4 thoughts on “Chapter One: Evolution of a Revolutionary”

  1. Joyce,

    Thank you for your reflections and insights. I had to read the article multiple times because you covered so much territory, not only in our areas of work but also reflected on the changing landscape of the movement from the mid 70’s into the late 80’s. Because some of our paths crossed in similar work, Housing, the Tule Lake Pilgrimage etc. I appreciated the walk down memory lane. I really valued the honesty in your observations sections, pointing out not only the positive impacts we had on some mass areas but also the miscalculations and assessments of our work with the working class and some of unrealistic expectations in our implementations of cadre policies. Again, thanks for the memories and reflections.

    In solidarity, Warren

  2. This piece brought back so many memories of our work together back in the 80s in SJ! Thanks for giving a shout out to the revolutionary cultural work we engaged in during that period! Thinking about it all, we really were making the future back then. Thanks so much for all of the work on such a substantial piece. I can’t wait for the next chapter!

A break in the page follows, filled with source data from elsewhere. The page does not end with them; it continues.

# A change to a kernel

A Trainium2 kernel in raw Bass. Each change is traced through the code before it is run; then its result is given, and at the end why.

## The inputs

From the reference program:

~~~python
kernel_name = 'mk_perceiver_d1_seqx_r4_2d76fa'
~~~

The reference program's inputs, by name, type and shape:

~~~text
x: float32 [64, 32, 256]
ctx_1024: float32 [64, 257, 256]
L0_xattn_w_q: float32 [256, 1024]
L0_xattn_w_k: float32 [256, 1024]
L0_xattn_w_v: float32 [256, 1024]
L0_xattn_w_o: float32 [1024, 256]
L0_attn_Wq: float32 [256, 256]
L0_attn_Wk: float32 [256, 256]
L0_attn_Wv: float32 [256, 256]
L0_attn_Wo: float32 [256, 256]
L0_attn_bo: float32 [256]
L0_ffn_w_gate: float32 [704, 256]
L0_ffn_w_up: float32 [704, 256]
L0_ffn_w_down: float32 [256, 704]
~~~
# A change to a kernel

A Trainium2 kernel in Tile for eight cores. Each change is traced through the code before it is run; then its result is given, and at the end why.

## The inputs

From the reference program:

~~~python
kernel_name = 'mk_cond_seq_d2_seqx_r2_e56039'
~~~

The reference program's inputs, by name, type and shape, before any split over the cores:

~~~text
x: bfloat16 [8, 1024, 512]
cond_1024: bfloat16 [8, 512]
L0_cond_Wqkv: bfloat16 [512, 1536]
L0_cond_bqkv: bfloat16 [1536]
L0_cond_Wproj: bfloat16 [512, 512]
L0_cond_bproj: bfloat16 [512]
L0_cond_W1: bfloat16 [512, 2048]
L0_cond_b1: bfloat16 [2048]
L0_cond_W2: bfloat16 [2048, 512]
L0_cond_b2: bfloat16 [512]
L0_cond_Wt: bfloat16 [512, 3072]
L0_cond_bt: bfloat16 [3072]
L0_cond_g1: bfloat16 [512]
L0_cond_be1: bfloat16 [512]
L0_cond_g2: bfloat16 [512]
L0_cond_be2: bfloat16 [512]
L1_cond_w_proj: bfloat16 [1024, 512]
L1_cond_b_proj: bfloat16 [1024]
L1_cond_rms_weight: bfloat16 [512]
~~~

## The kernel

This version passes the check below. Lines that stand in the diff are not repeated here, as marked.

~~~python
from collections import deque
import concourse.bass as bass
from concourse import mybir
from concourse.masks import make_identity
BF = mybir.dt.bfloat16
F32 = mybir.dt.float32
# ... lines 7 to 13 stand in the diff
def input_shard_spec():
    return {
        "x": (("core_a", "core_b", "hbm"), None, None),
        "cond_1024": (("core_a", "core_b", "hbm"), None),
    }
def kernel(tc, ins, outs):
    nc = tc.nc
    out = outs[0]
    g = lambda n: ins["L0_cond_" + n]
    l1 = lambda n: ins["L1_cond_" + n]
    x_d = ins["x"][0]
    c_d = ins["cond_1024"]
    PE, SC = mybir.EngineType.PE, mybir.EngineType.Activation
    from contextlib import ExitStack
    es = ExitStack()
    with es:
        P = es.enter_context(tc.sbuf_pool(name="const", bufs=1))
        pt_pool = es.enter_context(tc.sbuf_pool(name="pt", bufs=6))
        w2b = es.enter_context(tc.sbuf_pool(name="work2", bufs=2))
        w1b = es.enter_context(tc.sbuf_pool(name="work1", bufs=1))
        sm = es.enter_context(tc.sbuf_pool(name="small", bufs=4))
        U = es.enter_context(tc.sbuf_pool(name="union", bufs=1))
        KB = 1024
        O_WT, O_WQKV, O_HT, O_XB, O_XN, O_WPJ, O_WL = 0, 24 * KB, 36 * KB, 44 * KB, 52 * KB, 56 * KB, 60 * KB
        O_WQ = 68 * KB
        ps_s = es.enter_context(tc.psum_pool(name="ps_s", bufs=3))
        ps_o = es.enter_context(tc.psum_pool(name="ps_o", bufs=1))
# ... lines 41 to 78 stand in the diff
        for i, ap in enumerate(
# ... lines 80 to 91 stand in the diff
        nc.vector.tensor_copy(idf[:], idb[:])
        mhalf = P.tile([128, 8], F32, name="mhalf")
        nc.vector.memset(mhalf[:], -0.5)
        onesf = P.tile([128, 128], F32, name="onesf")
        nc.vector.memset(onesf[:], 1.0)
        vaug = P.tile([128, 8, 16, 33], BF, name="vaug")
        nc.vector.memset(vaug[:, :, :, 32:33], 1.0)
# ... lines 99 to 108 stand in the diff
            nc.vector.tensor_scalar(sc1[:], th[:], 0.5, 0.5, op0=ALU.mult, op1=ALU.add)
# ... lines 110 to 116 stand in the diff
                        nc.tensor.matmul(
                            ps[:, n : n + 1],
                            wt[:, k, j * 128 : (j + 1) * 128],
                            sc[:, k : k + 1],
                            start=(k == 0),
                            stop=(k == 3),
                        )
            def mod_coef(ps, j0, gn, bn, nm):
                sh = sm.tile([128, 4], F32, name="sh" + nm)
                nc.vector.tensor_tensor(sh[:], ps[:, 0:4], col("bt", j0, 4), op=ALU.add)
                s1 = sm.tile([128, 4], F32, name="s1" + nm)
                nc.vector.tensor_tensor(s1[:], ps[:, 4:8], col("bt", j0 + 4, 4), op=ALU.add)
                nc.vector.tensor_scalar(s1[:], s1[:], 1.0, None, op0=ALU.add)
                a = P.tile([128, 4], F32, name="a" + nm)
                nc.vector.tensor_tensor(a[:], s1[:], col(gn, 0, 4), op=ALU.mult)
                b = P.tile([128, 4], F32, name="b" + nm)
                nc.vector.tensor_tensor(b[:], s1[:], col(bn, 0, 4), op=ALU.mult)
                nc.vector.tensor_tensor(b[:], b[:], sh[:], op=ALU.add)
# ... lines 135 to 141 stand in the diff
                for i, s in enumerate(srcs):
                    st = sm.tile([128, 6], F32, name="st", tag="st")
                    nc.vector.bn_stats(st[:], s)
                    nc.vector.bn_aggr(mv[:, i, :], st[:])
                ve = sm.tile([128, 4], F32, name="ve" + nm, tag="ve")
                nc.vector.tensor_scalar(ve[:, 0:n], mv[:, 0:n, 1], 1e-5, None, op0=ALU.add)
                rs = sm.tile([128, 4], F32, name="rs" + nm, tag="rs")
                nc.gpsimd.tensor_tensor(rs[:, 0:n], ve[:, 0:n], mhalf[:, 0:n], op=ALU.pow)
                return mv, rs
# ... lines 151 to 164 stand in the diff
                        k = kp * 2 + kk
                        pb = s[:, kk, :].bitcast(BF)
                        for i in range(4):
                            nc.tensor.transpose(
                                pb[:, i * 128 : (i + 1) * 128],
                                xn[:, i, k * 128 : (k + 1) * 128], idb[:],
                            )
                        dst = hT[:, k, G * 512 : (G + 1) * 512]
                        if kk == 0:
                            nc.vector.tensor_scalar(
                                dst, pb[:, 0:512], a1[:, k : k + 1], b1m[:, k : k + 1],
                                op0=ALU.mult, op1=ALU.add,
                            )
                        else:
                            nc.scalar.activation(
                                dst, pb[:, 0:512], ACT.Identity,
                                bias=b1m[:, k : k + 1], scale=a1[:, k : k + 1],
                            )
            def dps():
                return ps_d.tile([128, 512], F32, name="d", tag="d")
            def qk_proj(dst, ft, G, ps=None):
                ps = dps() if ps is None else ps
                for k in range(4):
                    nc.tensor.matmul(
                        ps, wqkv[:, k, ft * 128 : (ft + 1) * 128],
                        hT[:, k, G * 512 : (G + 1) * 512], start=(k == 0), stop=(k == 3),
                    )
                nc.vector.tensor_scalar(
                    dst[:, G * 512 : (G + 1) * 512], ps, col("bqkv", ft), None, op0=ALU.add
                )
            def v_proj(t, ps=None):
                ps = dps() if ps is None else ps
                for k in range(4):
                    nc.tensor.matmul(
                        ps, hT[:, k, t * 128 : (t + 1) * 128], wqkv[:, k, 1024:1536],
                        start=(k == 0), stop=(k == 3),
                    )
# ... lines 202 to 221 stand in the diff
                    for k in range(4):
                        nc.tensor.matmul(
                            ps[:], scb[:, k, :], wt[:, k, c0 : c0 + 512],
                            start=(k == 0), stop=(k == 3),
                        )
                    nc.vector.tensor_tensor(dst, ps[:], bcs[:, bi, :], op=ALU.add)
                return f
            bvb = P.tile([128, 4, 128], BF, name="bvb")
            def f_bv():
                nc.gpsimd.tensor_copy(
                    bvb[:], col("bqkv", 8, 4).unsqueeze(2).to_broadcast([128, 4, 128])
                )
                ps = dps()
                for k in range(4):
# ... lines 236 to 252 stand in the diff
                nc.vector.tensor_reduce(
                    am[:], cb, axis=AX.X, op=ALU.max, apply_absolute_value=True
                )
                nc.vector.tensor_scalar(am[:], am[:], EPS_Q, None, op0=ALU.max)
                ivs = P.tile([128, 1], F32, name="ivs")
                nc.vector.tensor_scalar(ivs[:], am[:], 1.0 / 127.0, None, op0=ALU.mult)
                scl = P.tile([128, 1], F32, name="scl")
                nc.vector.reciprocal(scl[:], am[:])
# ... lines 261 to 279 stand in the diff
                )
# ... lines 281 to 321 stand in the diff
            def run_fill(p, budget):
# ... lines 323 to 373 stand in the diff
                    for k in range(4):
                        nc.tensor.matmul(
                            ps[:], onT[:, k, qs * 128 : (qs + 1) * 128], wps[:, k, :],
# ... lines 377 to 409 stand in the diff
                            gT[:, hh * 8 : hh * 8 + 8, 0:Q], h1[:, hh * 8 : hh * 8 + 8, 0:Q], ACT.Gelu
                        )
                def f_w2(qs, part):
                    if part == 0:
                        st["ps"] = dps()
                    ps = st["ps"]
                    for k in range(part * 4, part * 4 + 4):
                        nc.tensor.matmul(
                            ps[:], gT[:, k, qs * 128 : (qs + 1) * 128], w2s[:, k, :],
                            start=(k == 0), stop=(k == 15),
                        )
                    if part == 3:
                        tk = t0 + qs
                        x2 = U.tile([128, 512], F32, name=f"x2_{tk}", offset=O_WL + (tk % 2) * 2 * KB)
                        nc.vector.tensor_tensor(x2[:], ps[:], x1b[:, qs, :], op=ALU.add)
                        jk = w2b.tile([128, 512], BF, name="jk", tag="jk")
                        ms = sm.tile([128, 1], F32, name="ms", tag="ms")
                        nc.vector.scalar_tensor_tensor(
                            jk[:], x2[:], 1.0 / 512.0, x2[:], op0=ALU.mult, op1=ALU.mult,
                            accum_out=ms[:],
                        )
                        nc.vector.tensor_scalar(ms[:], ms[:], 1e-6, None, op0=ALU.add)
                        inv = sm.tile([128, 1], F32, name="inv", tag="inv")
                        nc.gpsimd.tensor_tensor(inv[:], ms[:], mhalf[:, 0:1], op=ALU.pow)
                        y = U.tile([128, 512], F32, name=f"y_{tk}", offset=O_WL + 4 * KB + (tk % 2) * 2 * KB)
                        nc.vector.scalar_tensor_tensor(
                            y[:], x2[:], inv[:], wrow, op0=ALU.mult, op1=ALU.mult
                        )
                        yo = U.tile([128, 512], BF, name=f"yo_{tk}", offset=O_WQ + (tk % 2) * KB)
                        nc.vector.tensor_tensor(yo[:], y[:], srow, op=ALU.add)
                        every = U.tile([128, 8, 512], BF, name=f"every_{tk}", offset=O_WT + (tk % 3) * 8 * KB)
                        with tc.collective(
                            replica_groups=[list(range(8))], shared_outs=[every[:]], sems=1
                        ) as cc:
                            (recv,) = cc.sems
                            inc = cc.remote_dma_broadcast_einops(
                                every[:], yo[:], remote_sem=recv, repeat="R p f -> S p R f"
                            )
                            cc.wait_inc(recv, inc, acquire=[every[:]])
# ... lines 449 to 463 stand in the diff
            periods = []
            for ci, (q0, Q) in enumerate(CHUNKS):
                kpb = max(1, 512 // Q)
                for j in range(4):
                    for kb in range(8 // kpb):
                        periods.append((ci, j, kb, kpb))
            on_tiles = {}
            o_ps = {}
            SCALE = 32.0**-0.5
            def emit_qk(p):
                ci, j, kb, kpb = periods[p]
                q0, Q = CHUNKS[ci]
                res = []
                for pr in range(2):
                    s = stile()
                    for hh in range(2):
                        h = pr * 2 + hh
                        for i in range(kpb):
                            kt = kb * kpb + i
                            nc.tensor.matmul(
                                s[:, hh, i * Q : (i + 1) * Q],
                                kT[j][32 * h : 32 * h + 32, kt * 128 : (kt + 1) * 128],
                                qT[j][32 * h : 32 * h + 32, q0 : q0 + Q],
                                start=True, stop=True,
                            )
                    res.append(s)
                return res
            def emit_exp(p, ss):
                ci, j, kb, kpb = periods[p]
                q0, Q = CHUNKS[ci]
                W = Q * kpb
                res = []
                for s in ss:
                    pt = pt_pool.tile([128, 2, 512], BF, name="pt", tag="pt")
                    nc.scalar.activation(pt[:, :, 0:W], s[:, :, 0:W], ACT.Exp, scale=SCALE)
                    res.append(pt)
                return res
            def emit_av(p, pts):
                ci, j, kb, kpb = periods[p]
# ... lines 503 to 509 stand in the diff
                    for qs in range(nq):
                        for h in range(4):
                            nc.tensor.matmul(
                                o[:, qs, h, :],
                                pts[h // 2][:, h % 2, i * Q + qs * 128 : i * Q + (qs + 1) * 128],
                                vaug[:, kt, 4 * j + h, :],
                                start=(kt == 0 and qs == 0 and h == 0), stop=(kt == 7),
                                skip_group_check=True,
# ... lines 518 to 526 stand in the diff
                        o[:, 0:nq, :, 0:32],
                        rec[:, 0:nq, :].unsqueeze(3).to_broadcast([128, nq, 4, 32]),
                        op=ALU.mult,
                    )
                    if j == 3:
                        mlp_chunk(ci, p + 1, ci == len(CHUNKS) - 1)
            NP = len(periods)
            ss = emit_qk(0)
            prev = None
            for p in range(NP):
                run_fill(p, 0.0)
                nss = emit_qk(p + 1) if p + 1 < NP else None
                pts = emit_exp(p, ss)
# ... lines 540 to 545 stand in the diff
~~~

  3. WOW! Thank you so much for such thoughtful reflections on your experience on the Left. We don’t often get to hear about the context in San Jose and reflections that have a comprehensive understanding of the left/mass work. I appreciate the honesty and modeling of how you struggled with national leadership and balancing life decisions/commitments. These continue to be key questions for our movement today. I’m so grateful for this website and glad that you all are writing up your reflections. It is such an important contribution to our generation and generations to come. I’m looking forward to chapter 2!